Кундера вздохнул. Могло быть и хуже. Здесь, в районе Черняковских садов, патруль скорее походил на прогулку. Он мог угодить на Шмульки или Повислье, где ему пришлось бы пробираться будто крысе, судорожно сжимая дубинку, которая здесь служила лишь для того, чтобы небрежно ею помахивать, дразнить собак и стучать по заборам. Там его ждали бы воняющие мочой темные подворотни и закоулки, забитые мусором сточные канавы и пьяные дворники. В руке любого прохожего могли внезапно блеснуть бритва, кусок велосипедной цепи или сделанный из кроватной пружины и свинца кастет. Здесь же никогда не случалось ничего, что требовало бы вмешательства пешего полицейского, ничего худшего, чем застрявший в ограде головой мальчишка, соседская ссора или залезший на дерево кот.
В Черняковских садах ничего не происходило, и ничто не отклонялось от нормы в большей степени, нежели юная горничная, расхаживающая голышом по комнате при открытых занавесках.

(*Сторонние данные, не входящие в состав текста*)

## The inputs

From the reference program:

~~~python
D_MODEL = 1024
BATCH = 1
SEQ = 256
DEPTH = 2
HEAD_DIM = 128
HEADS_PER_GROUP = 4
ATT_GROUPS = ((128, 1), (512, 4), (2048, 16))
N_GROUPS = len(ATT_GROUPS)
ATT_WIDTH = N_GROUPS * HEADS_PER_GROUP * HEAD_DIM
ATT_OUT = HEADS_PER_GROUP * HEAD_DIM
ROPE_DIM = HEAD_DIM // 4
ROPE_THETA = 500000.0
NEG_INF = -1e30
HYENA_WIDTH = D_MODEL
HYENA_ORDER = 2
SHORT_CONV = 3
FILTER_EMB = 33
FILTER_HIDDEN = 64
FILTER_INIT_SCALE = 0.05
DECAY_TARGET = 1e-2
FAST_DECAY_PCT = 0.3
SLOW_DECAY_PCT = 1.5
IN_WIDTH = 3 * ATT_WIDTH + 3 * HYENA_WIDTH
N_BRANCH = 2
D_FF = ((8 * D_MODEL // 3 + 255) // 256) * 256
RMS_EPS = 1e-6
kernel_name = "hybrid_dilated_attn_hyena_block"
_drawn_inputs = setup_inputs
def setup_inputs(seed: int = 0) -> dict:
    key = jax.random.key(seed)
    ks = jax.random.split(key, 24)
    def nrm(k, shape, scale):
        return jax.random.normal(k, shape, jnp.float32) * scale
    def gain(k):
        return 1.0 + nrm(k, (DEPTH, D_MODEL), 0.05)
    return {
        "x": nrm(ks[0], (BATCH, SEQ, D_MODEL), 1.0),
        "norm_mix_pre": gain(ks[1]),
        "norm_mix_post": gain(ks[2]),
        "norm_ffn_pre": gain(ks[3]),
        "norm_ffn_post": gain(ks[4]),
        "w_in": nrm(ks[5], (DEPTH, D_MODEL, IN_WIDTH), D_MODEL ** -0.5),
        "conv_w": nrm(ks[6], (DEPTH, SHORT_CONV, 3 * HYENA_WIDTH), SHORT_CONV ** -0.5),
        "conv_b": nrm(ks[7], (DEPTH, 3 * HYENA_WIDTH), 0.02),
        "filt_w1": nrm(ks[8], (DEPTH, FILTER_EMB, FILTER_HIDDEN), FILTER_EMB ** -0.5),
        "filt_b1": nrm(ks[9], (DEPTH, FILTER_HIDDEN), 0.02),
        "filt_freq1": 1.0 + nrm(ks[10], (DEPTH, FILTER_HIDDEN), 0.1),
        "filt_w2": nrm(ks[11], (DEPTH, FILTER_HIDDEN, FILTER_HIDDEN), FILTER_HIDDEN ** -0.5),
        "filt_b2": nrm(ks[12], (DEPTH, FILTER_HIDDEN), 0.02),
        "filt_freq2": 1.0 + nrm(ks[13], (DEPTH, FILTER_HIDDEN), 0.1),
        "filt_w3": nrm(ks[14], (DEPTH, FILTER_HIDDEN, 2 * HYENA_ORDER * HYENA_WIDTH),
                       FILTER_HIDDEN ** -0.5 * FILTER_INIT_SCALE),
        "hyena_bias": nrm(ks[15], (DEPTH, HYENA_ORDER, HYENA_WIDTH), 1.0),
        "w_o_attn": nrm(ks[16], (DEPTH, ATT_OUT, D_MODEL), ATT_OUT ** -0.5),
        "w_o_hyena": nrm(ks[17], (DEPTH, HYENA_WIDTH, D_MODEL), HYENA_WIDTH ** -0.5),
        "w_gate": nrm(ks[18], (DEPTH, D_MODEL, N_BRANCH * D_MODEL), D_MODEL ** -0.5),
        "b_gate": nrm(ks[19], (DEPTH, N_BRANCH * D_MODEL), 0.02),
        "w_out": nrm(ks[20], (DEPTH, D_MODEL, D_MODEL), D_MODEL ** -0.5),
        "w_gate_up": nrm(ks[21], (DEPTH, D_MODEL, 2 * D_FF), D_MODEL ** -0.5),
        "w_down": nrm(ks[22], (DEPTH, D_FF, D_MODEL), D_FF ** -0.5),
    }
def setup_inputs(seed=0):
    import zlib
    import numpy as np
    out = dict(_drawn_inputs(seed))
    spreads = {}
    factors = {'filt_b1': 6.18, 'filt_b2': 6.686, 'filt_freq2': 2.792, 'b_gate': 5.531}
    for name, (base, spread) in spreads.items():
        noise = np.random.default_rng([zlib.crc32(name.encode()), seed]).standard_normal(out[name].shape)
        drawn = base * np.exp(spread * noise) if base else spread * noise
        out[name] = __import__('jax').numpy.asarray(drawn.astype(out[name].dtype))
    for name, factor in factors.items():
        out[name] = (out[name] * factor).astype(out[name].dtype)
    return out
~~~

К примеру, тут никогда прежде не видели рослого ксендза, который сидел на корточках возле калитки, ковыряясь отмычкой в замке. Ему светил электрическим фонарем некий господин в дорогом плаще от Берберри и цилиндре на голове.

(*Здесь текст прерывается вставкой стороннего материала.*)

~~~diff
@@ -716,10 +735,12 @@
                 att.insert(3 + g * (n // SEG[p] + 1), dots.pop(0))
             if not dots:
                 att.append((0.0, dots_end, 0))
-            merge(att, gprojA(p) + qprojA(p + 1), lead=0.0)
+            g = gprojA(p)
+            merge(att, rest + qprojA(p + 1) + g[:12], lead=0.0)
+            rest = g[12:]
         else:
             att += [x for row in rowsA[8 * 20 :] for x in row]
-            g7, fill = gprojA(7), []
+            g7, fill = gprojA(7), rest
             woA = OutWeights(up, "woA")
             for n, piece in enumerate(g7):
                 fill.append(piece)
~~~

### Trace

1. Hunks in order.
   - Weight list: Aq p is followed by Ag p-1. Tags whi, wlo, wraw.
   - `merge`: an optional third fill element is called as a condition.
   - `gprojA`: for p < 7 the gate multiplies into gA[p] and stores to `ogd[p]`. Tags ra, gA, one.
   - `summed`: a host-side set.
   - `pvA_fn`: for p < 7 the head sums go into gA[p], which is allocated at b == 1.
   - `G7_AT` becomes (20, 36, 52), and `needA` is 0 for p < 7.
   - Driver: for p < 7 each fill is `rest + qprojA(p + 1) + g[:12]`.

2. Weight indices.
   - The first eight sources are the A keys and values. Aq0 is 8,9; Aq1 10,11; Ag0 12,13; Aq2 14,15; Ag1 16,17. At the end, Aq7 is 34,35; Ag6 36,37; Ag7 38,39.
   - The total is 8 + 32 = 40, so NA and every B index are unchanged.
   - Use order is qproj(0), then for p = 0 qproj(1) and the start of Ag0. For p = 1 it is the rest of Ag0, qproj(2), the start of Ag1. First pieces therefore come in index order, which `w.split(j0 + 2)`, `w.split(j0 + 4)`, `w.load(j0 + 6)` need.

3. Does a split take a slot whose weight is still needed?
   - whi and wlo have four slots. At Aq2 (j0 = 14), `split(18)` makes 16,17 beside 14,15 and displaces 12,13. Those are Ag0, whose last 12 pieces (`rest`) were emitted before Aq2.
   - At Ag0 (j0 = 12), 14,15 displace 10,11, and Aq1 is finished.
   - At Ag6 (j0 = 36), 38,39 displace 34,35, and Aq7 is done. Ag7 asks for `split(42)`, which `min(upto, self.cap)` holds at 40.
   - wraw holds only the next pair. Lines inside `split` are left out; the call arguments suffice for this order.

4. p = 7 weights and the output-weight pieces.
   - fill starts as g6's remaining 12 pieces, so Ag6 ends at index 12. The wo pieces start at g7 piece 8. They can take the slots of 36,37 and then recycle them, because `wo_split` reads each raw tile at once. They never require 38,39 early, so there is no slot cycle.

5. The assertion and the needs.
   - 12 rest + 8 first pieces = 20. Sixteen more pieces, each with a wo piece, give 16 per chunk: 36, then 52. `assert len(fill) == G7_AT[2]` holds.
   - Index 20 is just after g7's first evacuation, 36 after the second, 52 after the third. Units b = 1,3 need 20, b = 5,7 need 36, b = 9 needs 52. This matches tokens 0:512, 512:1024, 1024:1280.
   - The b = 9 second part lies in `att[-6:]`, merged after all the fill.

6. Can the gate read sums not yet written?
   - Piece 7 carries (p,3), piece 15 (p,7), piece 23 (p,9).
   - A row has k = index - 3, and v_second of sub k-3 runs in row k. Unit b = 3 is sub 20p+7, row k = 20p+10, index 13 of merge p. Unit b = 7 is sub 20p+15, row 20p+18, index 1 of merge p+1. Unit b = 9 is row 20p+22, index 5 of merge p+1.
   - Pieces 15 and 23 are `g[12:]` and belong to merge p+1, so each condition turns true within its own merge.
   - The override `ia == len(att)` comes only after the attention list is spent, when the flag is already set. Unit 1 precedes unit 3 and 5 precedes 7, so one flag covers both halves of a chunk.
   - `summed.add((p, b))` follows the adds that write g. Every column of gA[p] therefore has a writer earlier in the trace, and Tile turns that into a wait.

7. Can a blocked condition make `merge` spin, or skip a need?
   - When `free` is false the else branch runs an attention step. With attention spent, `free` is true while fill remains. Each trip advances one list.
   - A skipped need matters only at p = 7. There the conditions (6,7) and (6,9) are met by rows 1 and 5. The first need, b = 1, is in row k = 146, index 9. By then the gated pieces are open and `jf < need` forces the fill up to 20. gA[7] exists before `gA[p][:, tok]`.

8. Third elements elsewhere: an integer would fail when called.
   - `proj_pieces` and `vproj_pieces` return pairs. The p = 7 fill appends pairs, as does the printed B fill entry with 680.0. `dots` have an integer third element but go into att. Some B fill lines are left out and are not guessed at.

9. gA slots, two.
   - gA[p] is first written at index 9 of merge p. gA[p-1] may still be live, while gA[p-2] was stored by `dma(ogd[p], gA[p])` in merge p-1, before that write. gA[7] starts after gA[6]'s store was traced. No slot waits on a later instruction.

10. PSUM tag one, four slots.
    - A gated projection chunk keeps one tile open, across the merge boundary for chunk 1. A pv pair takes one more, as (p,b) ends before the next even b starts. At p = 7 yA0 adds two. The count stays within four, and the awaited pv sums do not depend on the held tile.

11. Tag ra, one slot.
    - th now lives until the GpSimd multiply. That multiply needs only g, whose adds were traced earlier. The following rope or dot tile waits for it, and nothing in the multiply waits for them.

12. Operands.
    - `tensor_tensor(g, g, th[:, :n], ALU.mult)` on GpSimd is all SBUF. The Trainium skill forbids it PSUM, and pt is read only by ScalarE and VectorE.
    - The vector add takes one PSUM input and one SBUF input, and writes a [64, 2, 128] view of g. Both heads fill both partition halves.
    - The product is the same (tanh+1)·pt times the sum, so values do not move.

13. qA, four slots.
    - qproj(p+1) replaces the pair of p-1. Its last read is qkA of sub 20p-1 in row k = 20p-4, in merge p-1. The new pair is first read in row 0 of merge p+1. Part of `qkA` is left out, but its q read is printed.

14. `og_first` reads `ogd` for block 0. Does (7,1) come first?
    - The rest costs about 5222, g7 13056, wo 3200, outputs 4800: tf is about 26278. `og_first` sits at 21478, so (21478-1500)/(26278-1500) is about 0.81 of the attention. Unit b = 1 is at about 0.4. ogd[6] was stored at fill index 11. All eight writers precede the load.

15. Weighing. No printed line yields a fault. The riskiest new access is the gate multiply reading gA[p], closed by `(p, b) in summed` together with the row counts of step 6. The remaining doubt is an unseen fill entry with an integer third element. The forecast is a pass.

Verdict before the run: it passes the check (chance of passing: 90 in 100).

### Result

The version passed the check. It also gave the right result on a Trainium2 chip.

Постовой Кундера вовсе не был дураком. Но даже кто-то достаточно сообразительный редко в состоянии быстро опомниться в столь сумасбродной ситуации. Трудно сказать, что больше сбило его с толку – ксендз-взломщик или сочетание цилиндра с клетчатым плащом и шароварами. В другом времени и в другом мире для этого придумали определение «когнитивный диссонанс».
При виде обычных негодяев или даже просто рядовых мужчин он знал бы, что делать. Но картина, явившаяся ему в свете газовых фонарей, походила на лихорадочный бред.
– Что тут происходит? – попытался прогреметь во весь голос постовой Кундера, забыв приготовить свисток, а прежде всего – повесить дубинку на пояс и достать револьвер.
Ксендз лишь поднял брови, продолжая спокойно возиться двумя стальными шпильками в замке. Щелкнул засов, калитка со скрипом приоткрылась. Господин в цилиндре поднял фонарь и направил в лицо постовому сноп света. Ксендз начал выпрямляться.
Кундера заслонил глаза рукой.
– Убрать свет! – рявкнул он.
Цилиндр послушался, но у полицейского уже плыли перед глазами зеленые пятна. Ксендз выпрямился во весь свой огромный рост и улыбнулся. Постовой в жизни не видел столь высокого священника.
– Ах, пан городовой! – внезапно раздался где-то за его спиной женский голос.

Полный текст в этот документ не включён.